Shiny New E-Book Gizmo: The Amazon Kindle


View Full Version : The Gutenburg converter


rcs1000
11-01-2006, 05:11 PM
Hi,

I've knocked up a little .NET applilcation (in IronPython, in case anyone cares) to convert Gutenberg text files into useful RTFs. You can choose font and justification, as well as easily setting author and title.

It's probably buggy as h*ll; if people could test it, and tell me if it is useful, then I'm happy to sort out any problems.

(Oh yes, you may need to install Microsoft .NET 2.0, although in most cases it will already be on your computer.)

Cheers,

Robert

heavyB
11-02-2006, 12:04 AM
Robert,

I like how fast & small this is.
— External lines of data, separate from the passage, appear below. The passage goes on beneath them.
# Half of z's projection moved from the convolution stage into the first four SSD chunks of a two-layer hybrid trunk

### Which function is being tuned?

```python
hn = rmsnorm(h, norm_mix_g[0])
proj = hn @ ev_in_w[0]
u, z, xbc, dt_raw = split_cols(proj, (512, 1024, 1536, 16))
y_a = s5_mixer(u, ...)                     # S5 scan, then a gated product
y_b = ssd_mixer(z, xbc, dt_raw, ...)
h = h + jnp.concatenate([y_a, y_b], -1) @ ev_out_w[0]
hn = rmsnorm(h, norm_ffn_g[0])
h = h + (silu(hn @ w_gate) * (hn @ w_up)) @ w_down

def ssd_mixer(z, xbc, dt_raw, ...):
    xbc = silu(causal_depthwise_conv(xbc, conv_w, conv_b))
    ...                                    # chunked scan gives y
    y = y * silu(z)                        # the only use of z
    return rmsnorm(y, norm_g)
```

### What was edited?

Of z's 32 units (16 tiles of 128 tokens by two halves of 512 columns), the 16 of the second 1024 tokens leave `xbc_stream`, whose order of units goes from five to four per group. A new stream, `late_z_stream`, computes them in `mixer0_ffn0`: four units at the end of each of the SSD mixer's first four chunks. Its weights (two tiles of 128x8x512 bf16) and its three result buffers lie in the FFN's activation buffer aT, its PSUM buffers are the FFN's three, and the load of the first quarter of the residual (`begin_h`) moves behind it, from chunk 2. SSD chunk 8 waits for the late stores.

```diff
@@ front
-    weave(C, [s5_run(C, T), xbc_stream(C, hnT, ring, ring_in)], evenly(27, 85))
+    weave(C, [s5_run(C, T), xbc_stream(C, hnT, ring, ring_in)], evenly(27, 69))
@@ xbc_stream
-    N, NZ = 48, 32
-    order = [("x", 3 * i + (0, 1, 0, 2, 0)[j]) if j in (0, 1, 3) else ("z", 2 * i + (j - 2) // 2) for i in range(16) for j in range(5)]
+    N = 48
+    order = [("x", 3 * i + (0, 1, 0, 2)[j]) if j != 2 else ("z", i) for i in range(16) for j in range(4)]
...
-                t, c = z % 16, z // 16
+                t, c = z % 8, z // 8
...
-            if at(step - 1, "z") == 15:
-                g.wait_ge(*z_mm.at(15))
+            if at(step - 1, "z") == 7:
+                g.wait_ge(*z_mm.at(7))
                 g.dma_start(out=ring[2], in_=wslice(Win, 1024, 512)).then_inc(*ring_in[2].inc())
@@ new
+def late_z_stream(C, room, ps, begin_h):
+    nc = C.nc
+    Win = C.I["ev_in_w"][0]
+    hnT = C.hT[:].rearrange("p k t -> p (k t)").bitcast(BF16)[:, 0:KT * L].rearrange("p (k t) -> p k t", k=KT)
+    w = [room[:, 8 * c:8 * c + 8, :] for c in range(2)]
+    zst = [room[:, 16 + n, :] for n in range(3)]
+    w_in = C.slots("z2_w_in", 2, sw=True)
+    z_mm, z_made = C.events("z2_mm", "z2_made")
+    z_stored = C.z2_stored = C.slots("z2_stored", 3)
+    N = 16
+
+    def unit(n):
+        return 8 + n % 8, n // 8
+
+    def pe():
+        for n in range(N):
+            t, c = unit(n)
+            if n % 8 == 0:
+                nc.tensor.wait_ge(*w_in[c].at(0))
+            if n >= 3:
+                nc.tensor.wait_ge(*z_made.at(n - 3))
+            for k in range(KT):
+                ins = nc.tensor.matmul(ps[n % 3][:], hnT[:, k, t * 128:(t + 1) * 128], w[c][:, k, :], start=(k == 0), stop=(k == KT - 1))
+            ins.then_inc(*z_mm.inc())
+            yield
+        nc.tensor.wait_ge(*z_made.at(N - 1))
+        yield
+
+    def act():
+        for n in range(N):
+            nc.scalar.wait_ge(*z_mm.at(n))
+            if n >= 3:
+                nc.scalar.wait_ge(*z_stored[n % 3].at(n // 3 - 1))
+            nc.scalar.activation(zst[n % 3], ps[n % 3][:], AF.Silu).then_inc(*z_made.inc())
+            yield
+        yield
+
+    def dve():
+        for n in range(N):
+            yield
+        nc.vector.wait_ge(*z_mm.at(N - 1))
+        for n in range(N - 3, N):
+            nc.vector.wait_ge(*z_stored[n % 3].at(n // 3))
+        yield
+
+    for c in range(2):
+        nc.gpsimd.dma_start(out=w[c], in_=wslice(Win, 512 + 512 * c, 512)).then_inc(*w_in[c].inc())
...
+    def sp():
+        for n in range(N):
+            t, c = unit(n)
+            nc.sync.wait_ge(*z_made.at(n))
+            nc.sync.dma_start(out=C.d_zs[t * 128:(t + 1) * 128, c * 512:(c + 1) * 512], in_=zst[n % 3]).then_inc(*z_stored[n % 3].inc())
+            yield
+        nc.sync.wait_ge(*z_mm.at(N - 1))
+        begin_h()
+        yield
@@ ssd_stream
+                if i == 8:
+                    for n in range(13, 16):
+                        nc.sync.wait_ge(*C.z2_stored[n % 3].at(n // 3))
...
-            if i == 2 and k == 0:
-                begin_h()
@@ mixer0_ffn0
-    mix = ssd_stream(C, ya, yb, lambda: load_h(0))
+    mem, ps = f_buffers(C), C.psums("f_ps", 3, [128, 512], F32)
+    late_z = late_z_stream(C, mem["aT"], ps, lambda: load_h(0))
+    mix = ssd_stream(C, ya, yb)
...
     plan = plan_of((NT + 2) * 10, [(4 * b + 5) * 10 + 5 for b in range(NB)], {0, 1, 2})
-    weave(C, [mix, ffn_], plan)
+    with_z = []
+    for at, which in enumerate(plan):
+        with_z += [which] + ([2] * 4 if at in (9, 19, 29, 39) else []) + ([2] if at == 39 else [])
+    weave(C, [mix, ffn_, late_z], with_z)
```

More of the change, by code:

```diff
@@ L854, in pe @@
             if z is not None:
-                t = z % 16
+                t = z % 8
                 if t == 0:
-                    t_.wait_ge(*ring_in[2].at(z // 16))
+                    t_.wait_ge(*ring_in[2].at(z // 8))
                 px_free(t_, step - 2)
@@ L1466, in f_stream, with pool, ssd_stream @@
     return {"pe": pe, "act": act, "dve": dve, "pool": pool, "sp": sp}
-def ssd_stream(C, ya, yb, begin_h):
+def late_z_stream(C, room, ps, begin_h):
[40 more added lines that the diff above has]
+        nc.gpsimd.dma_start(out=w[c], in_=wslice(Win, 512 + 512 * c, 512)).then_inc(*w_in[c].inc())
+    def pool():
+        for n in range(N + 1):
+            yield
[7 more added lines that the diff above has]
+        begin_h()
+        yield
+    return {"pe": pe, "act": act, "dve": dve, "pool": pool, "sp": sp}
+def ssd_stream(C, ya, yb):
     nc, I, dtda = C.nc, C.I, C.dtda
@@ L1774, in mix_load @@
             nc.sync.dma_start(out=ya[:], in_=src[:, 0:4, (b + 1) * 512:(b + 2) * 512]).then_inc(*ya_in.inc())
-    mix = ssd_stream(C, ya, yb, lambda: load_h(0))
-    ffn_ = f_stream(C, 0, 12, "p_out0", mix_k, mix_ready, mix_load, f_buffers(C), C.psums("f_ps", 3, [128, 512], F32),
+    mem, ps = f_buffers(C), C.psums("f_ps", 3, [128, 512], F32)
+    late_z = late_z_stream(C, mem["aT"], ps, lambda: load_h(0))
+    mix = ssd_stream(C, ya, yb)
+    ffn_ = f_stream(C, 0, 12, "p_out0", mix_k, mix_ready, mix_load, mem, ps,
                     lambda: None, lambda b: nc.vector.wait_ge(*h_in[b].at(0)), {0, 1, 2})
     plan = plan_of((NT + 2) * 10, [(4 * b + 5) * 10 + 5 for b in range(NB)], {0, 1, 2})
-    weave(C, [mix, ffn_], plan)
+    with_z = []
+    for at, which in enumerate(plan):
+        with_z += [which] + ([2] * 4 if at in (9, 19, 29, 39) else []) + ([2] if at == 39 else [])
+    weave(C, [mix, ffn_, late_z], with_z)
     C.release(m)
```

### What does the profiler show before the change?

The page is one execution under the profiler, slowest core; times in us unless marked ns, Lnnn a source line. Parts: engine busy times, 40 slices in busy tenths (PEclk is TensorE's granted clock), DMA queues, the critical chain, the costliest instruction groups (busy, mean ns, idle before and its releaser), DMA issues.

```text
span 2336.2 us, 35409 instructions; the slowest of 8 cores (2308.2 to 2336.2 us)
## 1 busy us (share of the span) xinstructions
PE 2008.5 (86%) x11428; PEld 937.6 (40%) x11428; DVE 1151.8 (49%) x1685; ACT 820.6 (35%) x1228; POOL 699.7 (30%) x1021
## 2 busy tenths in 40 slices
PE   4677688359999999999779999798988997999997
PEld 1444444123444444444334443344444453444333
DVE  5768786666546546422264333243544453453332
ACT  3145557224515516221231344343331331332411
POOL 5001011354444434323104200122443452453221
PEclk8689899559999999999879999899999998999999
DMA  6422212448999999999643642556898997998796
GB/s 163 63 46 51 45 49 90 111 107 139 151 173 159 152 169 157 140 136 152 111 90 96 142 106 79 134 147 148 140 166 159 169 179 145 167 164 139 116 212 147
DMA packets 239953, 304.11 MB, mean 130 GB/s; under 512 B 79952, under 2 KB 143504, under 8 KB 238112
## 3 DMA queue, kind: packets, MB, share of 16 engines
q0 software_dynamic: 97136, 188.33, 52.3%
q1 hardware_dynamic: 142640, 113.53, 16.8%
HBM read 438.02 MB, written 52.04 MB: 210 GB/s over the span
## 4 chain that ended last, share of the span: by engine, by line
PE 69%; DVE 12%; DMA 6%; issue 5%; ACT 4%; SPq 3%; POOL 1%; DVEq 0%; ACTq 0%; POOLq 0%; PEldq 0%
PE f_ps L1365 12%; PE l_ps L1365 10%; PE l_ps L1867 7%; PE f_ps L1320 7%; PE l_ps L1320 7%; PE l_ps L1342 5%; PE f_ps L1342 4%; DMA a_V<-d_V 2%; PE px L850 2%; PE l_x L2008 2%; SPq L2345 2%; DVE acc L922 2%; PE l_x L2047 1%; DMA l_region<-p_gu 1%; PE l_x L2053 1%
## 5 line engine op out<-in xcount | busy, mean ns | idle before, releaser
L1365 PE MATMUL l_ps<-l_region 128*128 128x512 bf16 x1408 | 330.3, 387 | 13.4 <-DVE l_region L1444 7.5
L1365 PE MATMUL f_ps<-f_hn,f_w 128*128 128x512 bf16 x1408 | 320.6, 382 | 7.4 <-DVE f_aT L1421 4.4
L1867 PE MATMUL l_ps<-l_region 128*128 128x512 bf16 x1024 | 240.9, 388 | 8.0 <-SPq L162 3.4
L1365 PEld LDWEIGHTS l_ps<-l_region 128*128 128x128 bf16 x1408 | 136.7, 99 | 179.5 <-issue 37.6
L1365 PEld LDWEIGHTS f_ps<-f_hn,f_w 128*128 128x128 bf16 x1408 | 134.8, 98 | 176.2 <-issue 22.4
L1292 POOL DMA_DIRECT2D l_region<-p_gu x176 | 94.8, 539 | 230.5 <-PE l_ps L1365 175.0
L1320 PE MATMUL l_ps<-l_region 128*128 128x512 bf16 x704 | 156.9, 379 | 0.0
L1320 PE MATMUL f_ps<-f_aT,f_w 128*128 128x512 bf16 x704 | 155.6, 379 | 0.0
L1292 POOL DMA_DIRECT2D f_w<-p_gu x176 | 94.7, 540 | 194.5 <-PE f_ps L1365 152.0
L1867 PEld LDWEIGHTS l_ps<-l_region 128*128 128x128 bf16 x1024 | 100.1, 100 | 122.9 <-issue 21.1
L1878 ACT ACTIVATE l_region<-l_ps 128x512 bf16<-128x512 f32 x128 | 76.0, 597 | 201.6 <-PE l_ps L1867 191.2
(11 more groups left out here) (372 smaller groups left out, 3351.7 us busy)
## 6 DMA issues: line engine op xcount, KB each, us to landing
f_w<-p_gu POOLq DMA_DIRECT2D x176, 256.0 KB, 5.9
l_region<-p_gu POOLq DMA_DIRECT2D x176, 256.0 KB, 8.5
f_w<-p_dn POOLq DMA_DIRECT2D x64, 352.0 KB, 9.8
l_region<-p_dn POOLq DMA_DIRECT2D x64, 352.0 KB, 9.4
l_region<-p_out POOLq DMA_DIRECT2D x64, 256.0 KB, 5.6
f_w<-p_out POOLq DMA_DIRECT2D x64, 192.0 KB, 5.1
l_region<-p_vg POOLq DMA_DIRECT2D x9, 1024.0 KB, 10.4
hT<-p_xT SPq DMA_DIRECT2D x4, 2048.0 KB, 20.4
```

I've only test a few books and the justification is pretty slick. Going to RTF is pretty cool too, if anything, so you can set Title & Author.

Of course anytime you put something out there, someone's going to pipe up with requests or suggestions, so here I go: If the app could take a guess at the author & title from the file name and pre-populate the text fields, that's be neat, even it it wasn't so accurate, it'd be an easy cut & paste for the user.

More fonts would be slick too.

I've found no bugs as of yet... :)

Thanks for the tool!

rcs1000
11-02-2006, 02:45 AM
Nice idea re auto-populate. It shouldn't be too difficult (and once we have that working, then we can bulk convert books).

Re fonts: my only question is this: what fonts does the Reader come with? I've only noticed the one serif (Roman), and the one sans (Swiss)?

Cheers, Robert

igorsk
11-02-2006, 03:38 AM
The Reader uses the same fonts as Connect software: Swiss721 BT Roman, Dutch801 Rm BT Roman and Courier10 BT Roman. You can find them in "C:\Program Files\Sony\CONNECT Reader\Data\fonts".

rcs1000
11-03-2006, 06:04 AM
Wow; this is turning out to be a harder task than I thought.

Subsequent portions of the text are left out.